SEMを用いて異物を特定する方法として、特許文献1では明るさの閾値を変化させることによってSEMの視野内にある欠陥を特定する方法が述べられているが、金属を含む物質かどうかは特定できない。
また反射電子像を利用した特許文献2は組成像が得られることが述べられている。しかし、具体的な像が示されておらず、金属元素の有無の特定ではない。
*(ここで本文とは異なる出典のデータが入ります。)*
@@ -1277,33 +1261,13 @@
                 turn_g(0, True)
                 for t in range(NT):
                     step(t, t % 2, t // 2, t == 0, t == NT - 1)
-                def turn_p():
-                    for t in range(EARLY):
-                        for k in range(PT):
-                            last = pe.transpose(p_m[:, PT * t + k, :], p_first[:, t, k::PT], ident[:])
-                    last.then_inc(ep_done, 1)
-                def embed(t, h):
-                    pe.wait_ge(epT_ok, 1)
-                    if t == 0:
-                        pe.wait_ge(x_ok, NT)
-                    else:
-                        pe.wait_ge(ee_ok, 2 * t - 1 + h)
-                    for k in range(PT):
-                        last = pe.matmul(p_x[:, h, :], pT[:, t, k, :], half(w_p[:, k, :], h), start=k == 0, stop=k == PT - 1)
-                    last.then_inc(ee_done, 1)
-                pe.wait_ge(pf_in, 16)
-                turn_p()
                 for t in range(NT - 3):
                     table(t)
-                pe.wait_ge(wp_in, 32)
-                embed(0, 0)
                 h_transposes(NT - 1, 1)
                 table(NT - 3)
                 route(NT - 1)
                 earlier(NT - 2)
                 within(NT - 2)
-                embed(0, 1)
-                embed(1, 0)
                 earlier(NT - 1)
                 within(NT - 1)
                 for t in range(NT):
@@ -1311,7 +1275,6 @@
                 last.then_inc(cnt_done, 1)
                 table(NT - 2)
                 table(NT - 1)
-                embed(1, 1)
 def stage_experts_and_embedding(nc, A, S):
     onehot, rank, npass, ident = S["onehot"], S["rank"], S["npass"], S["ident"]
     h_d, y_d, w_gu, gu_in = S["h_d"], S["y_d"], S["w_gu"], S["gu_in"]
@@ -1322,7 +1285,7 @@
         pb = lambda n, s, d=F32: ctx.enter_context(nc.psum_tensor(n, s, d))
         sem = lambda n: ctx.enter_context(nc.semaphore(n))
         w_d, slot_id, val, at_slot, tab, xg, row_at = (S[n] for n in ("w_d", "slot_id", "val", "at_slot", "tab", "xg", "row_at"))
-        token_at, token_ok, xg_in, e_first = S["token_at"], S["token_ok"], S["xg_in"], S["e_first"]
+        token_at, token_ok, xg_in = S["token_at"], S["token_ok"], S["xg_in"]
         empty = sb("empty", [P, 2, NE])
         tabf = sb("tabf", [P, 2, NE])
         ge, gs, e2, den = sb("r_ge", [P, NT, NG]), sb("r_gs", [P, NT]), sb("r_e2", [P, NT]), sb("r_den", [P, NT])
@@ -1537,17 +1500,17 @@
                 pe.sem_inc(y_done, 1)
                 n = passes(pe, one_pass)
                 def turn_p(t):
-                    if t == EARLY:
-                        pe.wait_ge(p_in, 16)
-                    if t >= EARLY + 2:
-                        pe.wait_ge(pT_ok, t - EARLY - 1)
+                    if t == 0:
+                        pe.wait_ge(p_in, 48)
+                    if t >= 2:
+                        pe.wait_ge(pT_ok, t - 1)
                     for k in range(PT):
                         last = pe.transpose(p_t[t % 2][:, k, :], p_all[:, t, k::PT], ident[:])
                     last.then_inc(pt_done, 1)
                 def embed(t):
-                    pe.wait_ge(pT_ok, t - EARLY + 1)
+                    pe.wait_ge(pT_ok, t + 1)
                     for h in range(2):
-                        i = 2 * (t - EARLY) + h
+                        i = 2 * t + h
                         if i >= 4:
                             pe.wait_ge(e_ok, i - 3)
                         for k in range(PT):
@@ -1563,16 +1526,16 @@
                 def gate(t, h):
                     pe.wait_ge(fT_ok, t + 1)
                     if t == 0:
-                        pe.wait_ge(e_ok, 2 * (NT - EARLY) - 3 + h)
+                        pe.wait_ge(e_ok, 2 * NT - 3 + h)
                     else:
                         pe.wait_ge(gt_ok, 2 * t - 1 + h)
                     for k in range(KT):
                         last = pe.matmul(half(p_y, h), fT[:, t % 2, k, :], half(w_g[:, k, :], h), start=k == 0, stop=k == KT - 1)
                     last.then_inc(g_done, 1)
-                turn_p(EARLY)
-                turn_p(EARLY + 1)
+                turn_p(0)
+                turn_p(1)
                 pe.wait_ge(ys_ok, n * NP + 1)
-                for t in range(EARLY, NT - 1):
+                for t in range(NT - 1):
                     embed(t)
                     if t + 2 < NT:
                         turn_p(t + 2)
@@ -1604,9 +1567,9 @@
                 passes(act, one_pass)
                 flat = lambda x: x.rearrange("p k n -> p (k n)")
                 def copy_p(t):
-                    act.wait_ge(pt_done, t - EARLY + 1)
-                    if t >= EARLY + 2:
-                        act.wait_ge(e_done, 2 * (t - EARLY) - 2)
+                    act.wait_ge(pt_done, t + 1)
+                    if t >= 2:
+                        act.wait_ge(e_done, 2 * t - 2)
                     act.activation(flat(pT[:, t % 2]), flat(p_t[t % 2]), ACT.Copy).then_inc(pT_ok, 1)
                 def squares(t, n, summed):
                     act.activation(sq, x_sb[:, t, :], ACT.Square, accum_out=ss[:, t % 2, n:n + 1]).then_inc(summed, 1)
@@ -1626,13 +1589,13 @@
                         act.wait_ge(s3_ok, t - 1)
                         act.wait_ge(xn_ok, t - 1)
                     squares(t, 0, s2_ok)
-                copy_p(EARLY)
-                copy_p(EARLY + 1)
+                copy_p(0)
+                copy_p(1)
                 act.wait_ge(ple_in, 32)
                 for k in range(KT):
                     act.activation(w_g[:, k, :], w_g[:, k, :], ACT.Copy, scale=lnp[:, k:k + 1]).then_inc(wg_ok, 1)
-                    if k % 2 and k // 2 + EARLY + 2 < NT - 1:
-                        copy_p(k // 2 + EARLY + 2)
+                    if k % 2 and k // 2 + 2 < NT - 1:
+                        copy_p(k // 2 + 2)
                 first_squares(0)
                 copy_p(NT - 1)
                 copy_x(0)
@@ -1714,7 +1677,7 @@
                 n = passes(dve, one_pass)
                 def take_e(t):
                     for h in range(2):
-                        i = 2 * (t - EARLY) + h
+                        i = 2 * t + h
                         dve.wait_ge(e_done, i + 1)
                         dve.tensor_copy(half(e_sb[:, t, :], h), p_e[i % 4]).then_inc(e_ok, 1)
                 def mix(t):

さらに二次電子像を利用した特許文献3では、EDX分析を狙う個所としてコントラストを持つ部分が指定されているが、この狙う個所が高い確率で金属が検出できるとの記載はない。
【0006】
本発明は、前述のような問題に鑑みてなされたもので、その目的は、SEMを用いて重金属元素を含有する異物を高い確率で検出することができる方法を提供することにある。
【課題を解決するための手段】
【0007】
上記目的を達成するために、本発明は、走査型電子顕微鏡を用いて異物を検出する方法であって、
前記走査型電子顕微鏡を用いて試料の高角度反射電子像を取得し、
該高角度反射電子像内にある試料中の異物から、所定値以上の明度を示す異物を特定し、
該特定した異物についてエネルギー分散型X線分光法により元素分析を行い、重金属元素を含有する異物を検出することを特徴とする異物の検出方法を提供する。
【0008】
SEMでは一般的に二次電子と反射電子が検出できるが、二次電子像よりも反射電子像の方が組成情報を見やすい。また、反射電子を低角度で検出した低角度反射電子像では試料表面の凹凸情報によるコントラストが強く出やすいが、高角度で検出した高角度反射電子像の方では組成情報によるコントラストが強く出やすい。つまり、低角度よりも高角度の方がコントラストへの組成情報の影響が大きい。また、重い元素ほど反射電子を多く放出するため、重金属元素のような重い元素になるほどコントラストが得られやすい(高い明度が得られやすい)。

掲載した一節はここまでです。